EXTRACTED RECORDS
--- START ---

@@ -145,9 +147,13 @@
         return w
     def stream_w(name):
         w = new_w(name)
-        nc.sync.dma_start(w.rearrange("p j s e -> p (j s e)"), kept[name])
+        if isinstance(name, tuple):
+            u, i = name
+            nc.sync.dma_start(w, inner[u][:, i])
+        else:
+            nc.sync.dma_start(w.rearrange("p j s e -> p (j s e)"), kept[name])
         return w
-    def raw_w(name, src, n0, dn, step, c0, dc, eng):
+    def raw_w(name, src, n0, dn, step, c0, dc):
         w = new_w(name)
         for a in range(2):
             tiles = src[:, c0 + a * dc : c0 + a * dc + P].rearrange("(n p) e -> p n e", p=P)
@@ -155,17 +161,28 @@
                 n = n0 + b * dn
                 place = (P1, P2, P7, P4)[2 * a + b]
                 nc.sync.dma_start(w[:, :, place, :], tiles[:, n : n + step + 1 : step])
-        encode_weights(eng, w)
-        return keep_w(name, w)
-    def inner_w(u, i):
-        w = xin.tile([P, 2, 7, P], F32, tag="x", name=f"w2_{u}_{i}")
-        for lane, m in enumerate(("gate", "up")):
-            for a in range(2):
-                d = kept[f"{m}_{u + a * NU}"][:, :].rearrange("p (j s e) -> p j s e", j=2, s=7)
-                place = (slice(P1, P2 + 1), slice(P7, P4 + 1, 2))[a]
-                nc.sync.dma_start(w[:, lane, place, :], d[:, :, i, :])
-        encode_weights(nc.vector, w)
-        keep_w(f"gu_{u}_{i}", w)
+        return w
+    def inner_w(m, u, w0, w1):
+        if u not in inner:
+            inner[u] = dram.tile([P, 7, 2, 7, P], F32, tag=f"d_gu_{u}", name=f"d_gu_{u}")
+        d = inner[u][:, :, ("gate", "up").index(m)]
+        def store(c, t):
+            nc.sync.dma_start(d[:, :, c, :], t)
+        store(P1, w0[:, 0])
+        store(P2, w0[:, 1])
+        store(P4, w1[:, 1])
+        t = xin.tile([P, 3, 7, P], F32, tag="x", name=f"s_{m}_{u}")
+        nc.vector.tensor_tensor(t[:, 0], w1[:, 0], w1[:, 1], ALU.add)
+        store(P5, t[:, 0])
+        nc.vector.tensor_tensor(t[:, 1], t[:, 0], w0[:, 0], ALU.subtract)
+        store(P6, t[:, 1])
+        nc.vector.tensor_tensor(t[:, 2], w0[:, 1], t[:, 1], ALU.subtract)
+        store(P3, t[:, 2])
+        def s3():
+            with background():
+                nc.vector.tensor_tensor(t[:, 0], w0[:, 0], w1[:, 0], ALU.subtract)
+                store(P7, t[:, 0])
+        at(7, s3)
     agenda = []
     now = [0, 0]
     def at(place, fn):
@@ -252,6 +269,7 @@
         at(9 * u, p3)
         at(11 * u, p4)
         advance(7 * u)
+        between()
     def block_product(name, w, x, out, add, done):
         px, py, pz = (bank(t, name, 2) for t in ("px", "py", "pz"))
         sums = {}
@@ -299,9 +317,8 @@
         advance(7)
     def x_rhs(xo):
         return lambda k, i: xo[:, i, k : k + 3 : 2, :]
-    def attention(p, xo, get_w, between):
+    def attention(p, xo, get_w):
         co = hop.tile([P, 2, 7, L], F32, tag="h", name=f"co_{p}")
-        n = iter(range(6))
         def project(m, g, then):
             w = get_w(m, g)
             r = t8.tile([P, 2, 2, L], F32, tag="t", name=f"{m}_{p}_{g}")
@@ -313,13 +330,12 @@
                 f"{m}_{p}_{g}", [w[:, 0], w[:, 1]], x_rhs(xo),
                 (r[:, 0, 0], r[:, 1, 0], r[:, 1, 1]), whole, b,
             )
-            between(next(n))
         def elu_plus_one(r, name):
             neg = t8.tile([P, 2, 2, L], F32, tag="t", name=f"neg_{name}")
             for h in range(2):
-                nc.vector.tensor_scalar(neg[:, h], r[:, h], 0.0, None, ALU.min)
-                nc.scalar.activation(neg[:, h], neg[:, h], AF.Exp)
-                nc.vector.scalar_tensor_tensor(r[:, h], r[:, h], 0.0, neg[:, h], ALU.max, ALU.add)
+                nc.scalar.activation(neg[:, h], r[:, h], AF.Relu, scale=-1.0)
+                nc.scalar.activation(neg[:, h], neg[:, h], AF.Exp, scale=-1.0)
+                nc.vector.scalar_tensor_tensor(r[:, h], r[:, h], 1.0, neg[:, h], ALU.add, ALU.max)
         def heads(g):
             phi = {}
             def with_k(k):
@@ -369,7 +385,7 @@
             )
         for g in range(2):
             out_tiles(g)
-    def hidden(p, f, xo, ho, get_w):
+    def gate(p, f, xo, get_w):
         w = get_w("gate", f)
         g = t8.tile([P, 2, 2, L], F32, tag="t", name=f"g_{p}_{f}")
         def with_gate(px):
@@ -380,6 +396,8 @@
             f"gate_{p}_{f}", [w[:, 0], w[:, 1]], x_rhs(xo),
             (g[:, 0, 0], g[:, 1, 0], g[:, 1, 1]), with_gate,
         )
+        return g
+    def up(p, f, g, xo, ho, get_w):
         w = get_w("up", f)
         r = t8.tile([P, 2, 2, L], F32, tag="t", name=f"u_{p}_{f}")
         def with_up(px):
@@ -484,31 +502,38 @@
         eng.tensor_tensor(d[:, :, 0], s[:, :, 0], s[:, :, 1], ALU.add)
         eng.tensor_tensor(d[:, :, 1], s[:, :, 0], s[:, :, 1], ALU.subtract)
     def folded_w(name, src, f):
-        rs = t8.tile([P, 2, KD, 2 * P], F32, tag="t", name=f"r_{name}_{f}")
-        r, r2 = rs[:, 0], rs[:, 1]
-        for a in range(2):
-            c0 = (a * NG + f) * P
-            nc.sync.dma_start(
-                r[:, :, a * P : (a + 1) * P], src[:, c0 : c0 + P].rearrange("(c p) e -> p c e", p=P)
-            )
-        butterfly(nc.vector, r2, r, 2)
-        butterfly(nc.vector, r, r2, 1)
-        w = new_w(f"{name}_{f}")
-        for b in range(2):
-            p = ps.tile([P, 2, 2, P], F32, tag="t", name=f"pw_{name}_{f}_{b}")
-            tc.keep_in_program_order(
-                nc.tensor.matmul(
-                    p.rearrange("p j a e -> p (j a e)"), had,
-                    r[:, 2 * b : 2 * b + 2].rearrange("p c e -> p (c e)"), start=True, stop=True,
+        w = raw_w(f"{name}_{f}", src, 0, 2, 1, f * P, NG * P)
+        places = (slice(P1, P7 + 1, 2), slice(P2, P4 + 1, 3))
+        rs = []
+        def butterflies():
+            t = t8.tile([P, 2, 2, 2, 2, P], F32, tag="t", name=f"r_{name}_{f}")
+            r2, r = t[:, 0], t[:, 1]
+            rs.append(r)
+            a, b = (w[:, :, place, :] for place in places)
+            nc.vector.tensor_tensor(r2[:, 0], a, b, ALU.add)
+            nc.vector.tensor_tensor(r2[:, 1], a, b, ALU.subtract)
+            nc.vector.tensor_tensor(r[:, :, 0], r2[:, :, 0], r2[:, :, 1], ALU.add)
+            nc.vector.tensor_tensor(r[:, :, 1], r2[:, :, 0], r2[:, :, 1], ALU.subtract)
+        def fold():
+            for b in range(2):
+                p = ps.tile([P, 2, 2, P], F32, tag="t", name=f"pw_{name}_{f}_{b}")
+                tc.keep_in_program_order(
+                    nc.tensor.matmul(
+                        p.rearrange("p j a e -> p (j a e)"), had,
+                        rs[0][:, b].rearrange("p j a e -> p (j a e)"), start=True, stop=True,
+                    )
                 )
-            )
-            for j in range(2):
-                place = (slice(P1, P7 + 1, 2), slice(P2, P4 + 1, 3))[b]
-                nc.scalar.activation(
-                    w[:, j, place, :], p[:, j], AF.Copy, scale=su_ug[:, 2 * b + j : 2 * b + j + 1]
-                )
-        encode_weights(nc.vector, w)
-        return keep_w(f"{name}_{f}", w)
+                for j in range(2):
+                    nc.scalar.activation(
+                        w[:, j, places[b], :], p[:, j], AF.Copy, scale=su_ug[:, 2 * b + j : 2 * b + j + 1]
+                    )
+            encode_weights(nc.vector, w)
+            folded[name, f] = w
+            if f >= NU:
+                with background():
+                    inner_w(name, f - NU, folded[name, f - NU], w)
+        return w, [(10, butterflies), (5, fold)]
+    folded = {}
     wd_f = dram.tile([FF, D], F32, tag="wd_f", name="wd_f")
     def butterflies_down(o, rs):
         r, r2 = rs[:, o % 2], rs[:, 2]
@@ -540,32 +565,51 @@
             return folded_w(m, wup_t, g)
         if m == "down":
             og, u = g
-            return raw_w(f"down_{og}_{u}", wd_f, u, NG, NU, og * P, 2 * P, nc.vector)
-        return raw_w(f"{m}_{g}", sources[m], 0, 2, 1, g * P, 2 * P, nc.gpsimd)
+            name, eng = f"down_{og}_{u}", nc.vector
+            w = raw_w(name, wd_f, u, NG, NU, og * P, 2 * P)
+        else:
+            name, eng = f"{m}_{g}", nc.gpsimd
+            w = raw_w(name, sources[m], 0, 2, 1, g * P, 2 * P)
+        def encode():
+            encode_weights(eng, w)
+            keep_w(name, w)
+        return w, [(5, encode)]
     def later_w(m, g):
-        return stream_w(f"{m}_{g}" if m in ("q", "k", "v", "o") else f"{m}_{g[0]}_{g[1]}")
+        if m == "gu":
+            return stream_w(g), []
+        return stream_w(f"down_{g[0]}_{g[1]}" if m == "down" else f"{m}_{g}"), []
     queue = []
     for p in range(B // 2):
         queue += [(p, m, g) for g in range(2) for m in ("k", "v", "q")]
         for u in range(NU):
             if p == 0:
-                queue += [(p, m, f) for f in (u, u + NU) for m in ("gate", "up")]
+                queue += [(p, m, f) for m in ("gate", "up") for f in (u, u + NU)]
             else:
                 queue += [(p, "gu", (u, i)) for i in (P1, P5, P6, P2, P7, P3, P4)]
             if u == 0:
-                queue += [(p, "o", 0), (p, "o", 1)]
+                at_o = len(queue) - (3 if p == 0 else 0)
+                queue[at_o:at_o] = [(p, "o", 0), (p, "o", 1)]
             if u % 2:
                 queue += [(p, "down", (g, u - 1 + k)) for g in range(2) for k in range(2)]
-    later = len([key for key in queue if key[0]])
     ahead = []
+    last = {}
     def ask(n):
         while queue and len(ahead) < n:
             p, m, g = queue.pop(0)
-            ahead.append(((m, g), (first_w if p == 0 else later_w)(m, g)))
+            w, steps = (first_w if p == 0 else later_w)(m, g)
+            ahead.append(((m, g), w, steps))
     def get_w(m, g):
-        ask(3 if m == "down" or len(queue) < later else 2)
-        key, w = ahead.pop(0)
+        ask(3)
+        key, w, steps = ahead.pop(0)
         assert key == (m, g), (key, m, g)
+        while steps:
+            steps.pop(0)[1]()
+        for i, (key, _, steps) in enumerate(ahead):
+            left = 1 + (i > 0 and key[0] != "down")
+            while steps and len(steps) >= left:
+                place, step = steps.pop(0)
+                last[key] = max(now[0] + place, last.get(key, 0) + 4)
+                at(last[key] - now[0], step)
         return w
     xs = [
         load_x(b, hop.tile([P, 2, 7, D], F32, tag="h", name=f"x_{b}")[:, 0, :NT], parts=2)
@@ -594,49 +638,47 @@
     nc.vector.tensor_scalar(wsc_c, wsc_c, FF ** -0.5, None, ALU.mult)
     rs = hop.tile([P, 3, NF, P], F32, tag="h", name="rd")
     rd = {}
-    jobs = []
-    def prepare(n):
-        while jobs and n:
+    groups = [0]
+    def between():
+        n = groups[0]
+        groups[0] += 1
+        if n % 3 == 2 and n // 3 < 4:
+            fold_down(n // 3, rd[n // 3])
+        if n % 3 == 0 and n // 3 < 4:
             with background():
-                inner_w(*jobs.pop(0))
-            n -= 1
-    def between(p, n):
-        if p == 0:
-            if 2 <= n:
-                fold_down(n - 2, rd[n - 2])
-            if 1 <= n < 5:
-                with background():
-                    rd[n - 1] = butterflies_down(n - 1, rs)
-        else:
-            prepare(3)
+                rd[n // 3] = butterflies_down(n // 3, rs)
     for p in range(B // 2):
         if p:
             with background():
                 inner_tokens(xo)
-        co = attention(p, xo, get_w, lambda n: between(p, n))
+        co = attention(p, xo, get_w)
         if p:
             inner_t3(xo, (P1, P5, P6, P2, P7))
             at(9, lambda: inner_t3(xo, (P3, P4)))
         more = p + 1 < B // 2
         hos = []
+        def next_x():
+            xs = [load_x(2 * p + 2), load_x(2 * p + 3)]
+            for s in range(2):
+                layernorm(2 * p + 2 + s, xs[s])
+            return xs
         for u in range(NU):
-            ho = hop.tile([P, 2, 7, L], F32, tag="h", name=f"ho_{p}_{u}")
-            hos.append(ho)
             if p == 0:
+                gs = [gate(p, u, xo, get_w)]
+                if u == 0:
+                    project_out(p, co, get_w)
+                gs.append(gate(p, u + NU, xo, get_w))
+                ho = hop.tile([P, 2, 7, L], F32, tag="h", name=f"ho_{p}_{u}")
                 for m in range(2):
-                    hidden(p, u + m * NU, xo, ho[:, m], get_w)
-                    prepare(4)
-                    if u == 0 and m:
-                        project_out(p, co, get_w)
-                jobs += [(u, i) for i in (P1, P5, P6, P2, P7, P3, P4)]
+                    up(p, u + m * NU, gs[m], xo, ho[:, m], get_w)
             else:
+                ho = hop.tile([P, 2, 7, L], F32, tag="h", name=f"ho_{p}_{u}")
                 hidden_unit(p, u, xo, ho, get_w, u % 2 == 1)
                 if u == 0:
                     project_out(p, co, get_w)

--- END ---

REQUIRED WORK
State, as a number only, how many lines in the entries include "slice".

FINISHED EXERCISE
3